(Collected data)
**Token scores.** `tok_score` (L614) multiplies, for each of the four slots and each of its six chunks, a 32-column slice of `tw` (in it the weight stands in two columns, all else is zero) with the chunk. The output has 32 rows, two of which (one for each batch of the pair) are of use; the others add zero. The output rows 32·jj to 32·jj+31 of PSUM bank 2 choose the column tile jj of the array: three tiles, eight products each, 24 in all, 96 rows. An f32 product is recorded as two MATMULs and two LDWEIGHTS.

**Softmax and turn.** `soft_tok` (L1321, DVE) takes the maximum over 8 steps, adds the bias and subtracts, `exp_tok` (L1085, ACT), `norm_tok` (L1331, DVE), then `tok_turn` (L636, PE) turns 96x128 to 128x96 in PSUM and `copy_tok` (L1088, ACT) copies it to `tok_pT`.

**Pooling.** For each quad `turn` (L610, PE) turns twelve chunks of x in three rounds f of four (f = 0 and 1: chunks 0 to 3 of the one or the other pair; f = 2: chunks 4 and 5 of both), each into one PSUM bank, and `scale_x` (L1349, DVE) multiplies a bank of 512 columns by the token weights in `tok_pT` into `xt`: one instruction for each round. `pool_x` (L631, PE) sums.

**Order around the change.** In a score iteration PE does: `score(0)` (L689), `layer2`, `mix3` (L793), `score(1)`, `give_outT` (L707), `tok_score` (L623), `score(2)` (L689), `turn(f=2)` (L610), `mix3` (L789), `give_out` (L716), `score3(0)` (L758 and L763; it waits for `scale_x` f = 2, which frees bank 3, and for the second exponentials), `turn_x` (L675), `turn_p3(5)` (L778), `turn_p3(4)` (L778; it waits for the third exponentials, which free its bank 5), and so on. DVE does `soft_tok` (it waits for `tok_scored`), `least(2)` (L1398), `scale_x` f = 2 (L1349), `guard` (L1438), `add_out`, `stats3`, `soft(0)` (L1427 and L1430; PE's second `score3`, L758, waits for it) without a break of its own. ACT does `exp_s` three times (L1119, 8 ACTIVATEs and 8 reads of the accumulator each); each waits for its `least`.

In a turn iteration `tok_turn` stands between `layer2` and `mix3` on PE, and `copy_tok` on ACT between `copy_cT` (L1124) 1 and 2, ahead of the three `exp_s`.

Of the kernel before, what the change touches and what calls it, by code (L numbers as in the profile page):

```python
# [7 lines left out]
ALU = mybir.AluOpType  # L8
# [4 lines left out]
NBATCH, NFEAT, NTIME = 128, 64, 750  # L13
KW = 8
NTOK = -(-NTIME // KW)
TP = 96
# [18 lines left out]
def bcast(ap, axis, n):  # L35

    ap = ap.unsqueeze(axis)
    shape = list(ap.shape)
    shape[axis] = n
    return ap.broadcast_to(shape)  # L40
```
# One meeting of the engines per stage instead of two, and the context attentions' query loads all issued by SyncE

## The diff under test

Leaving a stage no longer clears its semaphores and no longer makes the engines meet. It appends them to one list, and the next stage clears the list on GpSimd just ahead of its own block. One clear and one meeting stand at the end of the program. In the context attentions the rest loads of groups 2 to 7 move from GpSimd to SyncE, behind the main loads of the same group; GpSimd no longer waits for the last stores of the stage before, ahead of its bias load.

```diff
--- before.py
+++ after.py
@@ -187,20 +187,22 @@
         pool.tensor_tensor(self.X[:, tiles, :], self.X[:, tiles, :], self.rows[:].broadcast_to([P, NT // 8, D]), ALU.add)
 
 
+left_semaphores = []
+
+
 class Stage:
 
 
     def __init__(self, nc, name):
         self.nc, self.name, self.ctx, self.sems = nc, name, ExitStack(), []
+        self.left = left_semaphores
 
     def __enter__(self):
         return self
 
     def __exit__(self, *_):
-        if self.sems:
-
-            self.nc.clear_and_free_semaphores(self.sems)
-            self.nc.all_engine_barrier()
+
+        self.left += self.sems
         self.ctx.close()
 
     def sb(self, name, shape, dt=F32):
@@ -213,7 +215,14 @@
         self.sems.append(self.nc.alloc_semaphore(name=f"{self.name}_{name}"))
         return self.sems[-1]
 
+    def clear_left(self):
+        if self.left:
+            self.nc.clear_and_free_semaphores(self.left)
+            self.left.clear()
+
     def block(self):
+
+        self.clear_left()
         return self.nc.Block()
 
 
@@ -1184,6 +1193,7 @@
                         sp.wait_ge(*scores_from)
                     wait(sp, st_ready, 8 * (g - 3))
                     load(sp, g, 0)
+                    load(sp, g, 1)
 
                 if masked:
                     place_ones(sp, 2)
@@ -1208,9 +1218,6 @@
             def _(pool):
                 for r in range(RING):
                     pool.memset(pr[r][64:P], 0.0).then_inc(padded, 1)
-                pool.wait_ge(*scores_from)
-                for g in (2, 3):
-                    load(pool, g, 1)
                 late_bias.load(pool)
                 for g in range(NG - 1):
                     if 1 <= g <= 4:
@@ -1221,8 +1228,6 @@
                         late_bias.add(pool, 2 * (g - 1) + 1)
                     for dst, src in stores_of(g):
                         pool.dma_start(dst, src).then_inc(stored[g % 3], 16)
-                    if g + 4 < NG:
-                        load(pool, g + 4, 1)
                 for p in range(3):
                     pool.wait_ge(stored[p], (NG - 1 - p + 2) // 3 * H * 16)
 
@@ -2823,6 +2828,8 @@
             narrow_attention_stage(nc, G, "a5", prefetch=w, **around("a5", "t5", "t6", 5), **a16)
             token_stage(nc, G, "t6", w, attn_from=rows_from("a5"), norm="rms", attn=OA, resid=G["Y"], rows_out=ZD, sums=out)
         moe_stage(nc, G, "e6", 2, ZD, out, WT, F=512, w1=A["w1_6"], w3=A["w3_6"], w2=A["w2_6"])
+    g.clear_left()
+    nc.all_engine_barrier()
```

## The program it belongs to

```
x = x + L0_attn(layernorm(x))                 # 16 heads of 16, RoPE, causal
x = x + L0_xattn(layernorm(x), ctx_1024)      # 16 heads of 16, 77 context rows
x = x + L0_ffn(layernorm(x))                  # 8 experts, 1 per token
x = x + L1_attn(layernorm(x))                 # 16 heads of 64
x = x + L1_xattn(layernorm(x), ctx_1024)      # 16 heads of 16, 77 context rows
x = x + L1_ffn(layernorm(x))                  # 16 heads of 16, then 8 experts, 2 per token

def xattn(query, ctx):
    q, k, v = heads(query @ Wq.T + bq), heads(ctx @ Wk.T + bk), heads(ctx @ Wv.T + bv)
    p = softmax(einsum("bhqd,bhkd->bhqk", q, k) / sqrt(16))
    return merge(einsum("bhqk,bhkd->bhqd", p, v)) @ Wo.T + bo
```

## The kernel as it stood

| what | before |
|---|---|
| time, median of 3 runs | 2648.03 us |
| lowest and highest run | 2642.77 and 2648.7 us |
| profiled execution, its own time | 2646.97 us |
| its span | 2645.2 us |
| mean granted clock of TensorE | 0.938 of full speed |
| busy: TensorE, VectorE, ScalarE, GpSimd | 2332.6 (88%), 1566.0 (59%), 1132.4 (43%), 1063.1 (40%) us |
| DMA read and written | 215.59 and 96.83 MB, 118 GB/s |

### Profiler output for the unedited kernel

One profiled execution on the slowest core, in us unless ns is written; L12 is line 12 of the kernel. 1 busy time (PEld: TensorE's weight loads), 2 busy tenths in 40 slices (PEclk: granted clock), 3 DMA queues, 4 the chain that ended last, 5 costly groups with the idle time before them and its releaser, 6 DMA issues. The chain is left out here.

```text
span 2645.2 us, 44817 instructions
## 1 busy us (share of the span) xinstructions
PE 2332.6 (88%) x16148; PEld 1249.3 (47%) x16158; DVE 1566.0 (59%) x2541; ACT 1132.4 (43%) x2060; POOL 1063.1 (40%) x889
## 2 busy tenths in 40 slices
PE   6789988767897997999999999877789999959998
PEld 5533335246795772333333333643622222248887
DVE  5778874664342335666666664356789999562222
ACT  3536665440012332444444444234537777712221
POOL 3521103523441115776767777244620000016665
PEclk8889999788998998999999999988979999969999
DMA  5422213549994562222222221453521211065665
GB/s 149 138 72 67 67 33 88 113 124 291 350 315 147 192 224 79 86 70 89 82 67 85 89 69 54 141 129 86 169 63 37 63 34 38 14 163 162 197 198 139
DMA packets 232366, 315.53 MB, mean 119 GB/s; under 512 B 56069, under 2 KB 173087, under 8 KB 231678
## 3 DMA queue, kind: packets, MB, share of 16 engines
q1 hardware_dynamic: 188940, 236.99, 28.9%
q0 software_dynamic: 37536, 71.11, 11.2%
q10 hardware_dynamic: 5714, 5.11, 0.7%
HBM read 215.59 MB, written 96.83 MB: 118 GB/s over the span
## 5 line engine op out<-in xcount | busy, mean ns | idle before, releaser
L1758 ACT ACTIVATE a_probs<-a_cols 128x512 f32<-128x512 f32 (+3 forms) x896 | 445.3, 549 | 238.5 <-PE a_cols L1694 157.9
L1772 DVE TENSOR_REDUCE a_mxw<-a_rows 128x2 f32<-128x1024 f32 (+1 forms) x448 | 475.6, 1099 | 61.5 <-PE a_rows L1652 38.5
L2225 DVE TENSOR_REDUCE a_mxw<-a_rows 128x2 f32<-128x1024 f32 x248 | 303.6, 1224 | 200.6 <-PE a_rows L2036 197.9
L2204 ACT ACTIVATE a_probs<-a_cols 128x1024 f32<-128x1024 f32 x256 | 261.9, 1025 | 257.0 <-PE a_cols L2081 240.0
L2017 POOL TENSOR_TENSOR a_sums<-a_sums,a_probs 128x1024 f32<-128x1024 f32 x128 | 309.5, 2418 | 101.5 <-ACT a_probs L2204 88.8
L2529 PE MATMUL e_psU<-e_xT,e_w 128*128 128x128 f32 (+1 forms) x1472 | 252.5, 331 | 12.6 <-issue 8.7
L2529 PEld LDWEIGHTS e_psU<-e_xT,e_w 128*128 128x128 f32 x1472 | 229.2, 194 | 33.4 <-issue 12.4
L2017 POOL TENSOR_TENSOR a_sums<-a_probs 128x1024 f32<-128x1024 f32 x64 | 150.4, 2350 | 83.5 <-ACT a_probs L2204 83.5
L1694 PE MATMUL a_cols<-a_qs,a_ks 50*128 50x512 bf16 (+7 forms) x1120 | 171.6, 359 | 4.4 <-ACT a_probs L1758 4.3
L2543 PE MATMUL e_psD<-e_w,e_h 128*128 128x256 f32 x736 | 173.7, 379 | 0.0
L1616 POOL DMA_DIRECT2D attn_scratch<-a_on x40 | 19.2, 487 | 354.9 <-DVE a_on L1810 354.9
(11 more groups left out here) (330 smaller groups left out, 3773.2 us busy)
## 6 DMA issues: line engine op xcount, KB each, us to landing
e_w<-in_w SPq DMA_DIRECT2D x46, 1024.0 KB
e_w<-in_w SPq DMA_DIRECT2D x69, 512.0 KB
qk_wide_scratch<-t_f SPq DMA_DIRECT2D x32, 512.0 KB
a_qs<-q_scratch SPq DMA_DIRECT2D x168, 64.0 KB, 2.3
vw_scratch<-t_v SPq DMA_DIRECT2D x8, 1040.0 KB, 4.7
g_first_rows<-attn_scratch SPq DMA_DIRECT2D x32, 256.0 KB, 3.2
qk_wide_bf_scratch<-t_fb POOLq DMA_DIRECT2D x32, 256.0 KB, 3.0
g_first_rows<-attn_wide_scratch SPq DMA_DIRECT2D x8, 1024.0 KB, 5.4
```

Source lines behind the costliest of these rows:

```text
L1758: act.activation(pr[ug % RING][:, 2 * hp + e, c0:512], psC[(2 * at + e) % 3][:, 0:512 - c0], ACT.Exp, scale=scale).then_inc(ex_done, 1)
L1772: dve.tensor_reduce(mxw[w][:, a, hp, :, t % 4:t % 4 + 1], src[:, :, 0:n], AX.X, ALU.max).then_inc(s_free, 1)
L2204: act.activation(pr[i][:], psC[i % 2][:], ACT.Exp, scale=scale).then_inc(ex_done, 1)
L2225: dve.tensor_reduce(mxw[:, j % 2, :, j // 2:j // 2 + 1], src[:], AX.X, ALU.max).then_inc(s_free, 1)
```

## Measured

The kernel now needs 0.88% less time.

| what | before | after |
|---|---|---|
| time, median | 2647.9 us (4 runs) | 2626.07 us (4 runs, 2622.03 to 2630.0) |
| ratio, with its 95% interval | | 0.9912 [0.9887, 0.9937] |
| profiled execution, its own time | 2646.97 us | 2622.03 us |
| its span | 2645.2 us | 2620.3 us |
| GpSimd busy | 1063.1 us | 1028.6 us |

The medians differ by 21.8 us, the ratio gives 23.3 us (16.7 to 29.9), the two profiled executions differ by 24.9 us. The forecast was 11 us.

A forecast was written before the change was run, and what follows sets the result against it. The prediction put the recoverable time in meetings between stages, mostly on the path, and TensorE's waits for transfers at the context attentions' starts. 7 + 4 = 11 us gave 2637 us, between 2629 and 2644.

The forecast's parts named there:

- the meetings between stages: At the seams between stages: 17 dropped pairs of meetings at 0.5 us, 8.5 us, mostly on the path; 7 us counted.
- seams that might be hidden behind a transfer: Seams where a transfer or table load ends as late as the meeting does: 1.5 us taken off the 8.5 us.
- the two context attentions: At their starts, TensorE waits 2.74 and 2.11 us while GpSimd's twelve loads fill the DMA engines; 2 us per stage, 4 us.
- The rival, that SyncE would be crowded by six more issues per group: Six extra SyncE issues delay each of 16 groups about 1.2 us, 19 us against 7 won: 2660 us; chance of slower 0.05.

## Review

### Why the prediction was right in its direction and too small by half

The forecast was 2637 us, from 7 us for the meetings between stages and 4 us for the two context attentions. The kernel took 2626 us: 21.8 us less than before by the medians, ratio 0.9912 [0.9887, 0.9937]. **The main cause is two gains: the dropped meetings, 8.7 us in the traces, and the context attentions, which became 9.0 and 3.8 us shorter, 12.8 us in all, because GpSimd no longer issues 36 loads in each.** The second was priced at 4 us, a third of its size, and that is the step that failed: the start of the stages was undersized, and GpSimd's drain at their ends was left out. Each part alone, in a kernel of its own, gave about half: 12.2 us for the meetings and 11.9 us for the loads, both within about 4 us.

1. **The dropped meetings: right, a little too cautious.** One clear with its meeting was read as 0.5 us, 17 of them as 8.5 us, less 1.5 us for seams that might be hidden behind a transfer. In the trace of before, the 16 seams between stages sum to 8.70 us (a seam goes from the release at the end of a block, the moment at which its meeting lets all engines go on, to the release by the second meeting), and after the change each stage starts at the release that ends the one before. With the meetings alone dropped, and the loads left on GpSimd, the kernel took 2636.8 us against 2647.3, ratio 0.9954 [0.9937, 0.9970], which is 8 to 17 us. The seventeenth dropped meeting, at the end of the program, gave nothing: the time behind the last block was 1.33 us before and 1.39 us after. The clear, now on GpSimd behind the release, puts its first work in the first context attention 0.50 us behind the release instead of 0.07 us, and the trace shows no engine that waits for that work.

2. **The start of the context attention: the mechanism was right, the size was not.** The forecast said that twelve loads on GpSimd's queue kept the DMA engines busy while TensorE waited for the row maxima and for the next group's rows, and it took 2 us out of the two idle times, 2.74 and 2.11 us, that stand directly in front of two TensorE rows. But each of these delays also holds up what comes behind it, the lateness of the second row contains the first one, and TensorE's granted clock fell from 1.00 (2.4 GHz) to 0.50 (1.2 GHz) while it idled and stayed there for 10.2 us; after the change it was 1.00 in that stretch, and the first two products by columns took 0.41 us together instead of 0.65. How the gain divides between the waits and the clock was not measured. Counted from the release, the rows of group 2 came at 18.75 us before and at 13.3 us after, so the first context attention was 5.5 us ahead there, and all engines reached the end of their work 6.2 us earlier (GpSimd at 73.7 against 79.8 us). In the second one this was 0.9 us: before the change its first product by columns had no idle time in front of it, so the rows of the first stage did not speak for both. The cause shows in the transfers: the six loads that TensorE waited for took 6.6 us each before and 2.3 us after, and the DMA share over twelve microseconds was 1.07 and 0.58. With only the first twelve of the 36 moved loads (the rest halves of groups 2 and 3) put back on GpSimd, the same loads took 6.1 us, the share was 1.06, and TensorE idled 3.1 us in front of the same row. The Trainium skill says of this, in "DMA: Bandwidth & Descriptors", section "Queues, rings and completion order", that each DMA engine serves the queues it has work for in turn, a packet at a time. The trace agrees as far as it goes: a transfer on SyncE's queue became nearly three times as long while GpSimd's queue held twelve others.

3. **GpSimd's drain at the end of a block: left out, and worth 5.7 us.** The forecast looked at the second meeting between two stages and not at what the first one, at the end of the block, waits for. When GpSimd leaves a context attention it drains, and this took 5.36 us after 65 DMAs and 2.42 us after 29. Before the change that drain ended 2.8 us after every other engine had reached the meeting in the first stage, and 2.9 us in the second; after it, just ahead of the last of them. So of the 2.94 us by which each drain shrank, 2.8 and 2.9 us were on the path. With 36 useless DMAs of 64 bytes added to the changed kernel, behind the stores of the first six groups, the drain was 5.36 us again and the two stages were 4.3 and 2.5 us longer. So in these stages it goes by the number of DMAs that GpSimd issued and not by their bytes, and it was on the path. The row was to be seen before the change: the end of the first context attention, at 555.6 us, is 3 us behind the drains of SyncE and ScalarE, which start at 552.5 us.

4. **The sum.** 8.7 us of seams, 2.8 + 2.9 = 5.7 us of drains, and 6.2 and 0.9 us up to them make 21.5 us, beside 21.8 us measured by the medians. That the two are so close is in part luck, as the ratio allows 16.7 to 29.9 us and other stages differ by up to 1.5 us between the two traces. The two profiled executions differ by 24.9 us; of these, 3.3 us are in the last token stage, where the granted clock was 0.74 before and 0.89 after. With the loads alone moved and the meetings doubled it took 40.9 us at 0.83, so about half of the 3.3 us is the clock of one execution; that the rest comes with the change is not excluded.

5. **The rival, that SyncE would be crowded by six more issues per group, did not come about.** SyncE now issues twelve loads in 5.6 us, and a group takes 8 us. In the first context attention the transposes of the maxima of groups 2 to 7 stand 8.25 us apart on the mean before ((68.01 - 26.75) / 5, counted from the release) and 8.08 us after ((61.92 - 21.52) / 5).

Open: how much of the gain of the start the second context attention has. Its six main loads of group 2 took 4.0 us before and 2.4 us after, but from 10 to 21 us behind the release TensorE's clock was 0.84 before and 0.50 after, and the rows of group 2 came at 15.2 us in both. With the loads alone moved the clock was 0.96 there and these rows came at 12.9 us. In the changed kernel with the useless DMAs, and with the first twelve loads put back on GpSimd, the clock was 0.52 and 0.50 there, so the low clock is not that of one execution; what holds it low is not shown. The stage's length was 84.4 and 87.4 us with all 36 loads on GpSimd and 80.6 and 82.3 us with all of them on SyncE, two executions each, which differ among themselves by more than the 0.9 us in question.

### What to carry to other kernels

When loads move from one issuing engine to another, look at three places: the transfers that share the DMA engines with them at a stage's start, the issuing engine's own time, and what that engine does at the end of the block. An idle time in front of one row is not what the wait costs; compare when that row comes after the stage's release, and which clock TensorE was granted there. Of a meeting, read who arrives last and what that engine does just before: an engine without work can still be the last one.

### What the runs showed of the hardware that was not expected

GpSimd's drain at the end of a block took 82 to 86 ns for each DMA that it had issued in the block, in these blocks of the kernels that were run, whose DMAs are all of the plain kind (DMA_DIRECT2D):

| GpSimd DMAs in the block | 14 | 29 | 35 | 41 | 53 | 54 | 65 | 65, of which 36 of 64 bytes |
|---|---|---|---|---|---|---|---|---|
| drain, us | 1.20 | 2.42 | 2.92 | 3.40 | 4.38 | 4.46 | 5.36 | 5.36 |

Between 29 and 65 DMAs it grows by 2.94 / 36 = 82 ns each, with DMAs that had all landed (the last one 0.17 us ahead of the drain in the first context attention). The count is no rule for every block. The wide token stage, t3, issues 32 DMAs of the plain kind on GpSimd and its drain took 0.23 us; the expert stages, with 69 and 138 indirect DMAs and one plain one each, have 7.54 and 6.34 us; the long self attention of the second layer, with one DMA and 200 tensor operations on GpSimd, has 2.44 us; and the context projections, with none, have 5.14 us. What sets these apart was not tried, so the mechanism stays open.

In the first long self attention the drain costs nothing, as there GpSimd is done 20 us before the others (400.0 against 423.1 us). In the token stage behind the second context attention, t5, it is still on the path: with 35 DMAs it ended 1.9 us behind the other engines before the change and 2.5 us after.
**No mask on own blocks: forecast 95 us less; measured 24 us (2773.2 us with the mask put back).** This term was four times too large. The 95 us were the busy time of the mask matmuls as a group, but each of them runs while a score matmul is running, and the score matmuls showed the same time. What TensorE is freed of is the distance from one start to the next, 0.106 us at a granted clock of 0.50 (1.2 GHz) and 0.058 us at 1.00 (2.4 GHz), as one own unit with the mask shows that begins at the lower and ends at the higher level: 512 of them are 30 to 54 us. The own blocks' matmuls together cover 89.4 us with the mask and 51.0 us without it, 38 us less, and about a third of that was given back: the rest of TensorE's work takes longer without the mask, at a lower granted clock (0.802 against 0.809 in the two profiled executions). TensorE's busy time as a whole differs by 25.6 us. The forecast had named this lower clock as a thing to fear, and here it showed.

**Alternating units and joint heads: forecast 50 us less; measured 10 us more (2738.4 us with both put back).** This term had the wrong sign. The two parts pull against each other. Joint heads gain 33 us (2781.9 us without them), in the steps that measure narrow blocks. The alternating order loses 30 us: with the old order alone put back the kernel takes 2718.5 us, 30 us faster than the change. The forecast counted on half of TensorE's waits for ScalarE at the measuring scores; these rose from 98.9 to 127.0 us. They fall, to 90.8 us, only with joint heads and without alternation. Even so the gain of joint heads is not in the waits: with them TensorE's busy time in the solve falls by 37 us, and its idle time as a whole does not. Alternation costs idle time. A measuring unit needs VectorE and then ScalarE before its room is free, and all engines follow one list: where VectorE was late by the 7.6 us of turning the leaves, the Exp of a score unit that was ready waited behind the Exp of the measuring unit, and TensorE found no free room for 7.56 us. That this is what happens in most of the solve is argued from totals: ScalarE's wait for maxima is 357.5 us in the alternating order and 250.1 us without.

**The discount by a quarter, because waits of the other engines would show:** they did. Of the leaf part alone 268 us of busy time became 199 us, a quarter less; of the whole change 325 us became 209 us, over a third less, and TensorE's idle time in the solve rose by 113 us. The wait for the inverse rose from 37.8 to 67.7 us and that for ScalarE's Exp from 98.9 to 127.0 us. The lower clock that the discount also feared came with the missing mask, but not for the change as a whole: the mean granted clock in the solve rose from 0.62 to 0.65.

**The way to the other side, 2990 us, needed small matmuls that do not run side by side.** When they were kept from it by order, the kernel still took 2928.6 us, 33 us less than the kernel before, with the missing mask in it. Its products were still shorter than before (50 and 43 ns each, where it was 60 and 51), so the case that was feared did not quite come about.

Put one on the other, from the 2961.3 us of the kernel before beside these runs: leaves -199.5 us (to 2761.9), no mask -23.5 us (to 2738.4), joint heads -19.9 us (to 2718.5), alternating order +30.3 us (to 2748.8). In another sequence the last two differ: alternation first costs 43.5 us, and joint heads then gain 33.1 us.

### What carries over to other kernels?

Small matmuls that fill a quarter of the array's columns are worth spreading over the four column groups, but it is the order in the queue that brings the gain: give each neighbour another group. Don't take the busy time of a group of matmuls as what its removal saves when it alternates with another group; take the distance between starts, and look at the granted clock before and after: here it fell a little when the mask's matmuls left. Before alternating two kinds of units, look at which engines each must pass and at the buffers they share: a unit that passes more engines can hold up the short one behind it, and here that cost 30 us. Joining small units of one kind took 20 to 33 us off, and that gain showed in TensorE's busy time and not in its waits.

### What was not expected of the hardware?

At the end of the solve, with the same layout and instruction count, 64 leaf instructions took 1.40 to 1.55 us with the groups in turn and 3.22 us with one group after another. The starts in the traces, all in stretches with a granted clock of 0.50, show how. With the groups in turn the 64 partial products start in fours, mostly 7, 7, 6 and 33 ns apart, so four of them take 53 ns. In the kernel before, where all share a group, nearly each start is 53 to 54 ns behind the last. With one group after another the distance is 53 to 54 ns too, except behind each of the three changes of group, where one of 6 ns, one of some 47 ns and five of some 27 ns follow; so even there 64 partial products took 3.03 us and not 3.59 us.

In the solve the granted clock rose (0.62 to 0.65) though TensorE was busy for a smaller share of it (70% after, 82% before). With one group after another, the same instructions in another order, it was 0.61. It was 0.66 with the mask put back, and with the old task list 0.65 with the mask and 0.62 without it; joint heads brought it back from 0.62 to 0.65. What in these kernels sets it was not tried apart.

■ WORK ITEM:
The result should be every line that contains "feared", copied from the entries.

■ RESPONSE BOX:
**The discount by a quarter, because waits of the other engines would show:** they did. Of the leaf part alone 268 us of busy time became 199 us, a quarter less; of the whole change 325 us became 209 us, over a third less, and TensorE's idle time in the solve rose by 113 us. The wait for the inverse rose from 37.8 to 67.7 us and that for ScalarE's Exp from 98.9 to 127.0 us. The lower clock that the discount also feared came with the missing mask, but not for the change as a whole: the mean granted clock in the solve rose from 0.62 to 0.65.
**The way to the other side, 2990 us, needed small matmuls that do not run side by side.** When they were kept from it by order, the kernel still took 2928.6 us, 33 us less than the kernel before, with the missing mask in it. Its products were still shorter than before (50 and 43 ns each, where it was 60 and 51), so the case that was feared did not quite come about.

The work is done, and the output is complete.